6.3.1 Example: Cholera
Deaths due to cholera over 12 months in 1849 (from the {HistData} package):
library(tidyverse)
library(HistData)
cholera <- HistData::CholeraDeaths1849 %>%
filter(cause_of_death == "Cholera") %>%
select(date, deaths)
cholera %>% head()
## # A tibble: 6 × 2
## date deaths
## <date> <dbl>
## 1 1849-01-01 13
## 2 1849-01-02 19
## 3 1849-01-03 28
## 4 1849-01-04 24
## 5 1849-01-05 23
## 6 1849-01-06 39
Response (y) = deaths.
Predictor (x) = date.
How to model this?
Review the relationship between response and predictor:
Equation of a line: y=β0+β1x or (y=mx+b)
β0 - intercept, or value of y when x=0
β1 - average change in y for each unit increase in x
x - value of the predictor
Often there are multiple predictors, adding more complexity to a model.
Modelling estimates these values
Linear models and Locally estimated scatter plot smoothing (LOESS)
Linear model
- Assumes linear relationship.
Locally estimated scatter plot smoothing (LOESS)
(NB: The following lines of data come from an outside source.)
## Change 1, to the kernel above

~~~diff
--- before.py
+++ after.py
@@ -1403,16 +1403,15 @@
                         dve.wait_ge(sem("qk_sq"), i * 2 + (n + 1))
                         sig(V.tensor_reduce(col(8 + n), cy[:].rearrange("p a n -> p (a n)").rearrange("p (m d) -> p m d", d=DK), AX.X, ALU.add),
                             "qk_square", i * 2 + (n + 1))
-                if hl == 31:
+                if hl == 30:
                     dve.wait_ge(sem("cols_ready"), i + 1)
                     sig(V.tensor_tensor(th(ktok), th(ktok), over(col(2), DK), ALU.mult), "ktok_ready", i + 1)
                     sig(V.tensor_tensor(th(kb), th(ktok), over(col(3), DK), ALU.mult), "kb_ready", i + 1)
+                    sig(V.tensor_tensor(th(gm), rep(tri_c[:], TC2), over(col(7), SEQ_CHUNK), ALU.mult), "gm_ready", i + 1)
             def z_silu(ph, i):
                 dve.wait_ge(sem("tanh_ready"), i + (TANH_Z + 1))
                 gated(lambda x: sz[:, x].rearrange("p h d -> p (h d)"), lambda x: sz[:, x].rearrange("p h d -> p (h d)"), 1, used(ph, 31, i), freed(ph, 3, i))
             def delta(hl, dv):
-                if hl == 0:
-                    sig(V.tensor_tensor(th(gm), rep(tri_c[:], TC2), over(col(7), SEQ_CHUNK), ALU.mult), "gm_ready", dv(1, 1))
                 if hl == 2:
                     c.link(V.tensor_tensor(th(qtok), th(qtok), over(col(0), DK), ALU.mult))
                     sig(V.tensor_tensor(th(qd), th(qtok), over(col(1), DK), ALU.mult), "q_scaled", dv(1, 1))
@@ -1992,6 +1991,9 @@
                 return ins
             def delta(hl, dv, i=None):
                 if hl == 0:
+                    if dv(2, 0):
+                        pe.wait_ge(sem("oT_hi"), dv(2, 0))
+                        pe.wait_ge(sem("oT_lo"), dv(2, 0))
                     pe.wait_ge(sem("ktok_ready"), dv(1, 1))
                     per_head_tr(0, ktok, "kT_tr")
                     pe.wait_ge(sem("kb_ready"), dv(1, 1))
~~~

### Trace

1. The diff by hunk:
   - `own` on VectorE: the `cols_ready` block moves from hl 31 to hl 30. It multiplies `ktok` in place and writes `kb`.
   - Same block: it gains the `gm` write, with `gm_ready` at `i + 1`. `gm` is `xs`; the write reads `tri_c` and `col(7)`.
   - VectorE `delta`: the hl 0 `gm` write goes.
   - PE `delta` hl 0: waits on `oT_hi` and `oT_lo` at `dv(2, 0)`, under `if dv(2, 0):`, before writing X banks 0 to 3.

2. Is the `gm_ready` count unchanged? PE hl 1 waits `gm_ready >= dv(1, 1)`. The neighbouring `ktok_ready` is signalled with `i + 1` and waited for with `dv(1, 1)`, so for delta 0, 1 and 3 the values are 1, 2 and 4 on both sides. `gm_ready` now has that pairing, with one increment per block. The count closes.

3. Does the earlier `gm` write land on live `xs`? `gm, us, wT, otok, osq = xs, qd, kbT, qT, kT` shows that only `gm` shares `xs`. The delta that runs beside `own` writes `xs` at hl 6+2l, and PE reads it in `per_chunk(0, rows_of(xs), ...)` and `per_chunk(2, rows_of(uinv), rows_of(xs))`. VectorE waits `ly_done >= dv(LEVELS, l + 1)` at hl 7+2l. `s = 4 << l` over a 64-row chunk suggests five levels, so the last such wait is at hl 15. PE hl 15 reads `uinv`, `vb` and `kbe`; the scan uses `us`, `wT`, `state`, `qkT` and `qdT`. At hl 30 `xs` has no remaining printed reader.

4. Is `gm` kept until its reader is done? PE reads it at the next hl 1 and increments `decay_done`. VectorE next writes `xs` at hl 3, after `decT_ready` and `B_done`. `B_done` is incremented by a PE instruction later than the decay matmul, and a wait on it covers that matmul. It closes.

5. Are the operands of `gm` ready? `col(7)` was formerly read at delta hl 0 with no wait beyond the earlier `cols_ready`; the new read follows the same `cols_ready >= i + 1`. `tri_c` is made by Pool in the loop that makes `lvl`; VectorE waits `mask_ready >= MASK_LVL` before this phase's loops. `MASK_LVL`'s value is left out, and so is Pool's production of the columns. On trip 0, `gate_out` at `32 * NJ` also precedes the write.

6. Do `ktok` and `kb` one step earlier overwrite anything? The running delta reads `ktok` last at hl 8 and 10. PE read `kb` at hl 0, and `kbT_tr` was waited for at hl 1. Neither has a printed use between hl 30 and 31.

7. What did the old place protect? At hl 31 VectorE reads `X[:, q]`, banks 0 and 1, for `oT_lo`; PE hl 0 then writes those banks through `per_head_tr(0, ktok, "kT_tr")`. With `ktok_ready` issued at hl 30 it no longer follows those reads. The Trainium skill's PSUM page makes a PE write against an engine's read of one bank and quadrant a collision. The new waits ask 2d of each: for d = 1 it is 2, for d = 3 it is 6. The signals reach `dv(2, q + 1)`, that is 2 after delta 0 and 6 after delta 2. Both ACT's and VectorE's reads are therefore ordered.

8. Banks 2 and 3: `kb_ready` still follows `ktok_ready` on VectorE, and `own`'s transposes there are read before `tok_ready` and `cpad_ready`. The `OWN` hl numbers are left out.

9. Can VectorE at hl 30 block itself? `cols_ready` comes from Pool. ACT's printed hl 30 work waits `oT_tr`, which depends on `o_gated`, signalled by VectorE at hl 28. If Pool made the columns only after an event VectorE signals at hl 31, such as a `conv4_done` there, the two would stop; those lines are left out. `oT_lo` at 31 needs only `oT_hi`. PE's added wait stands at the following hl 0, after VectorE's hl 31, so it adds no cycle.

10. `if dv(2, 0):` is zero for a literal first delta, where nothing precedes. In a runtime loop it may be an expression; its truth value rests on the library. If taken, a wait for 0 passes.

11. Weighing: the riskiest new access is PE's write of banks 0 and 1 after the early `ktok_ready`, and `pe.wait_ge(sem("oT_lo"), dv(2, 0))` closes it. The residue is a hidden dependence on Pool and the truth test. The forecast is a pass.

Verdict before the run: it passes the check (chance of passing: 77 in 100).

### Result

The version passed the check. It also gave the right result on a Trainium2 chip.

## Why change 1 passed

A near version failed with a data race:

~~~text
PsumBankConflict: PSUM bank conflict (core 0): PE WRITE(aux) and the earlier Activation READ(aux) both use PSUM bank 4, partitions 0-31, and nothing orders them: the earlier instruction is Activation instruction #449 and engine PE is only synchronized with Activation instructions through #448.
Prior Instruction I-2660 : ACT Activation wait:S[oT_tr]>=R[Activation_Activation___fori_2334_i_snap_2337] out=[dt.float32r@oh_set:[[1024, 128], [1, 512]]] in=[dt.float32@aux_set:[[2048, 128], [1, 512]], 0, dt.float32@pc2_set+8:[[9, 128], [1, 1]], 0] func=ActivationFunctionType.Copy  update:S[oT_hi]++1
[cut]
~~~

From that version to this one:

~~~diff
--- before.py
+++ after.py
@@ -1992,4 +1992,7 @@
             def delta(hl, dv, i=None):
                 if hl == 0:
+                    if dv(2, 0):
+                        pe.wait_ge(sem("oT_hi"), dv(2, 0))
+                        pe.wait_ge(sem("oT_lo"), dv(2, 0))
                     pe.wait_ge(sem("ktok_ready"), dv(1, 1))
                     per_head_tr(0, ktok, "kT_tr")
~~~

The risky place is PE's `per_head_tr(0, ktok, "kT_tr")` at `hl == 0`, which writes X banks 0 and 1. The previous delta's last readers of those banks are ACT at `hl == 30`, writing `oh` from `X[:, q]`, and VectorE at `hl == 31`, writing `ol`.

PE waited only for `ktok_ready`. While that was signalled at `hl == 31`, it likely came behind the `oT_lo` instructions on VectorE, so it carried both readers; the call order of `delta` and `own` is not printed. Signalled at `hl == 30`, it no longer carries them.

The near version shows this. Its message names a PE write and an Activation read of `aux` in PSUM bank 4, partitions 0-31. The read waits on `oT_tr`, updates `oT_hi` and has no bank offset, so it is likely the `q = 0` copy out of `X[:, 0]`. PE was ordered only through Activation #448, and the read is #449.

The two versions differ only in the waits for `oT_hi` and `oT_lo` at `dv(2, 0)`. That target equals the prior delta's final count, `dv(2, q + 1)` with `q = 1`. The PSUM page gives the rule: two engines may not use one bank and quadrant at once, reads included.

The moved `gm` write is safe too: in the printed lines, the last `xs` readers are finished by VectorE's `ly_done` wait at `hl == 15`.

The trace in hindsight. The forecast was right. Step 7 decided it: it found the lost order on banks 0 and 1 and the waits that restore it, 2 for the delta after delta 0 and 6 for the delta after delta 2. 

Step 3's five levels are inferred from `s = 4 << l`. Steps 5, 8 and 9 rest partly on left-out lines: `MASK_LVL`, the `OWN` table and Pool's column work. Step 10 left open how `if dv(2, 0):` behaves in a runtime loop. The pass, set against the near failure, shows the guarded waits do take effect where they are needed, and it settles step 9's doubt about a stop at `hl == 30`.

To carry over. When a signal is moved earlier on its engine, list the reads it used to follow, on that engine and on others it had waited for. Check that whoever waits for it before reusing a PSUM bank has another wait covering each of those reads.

- No underlying assumptions made about the structure of the data.
Comparing linear and non-linear models
Plotting a linear model against a generalised additive model (GAM):
GAM - Generalised Additive Model
What are they?
- Flexible extensions of linear models.
- Useful for modelling complex relationships between response (y) and predictor(s) (x1,...xn).
g(μ)=β0+f(x)
- Predictors are transformed through each function x∼f(x).
- Link function g(μ) is chosen based on response distribution.
How to do this in R?
# Load the mgcv package
library(mgcv)
# Use the days instead of the full date
cholera$days <- row_number(cholera)
# Look at the first six rows
head(cholera)
## # A tibble: 6 × 3
## date deaths days
## <date> <dbl> <int>
## 1 1849-01-01 13 1
## 2 1849-01-02 19 2
## 3 1849-01-03 28 3
## 4 1849-01-04 24 4
## 5 1849-01-05 23 5
## 6 1849-01-06 39 6
# Fit a GAM using the gam() function
gam_model <- gam(deaths ~ s(days), data = cholera)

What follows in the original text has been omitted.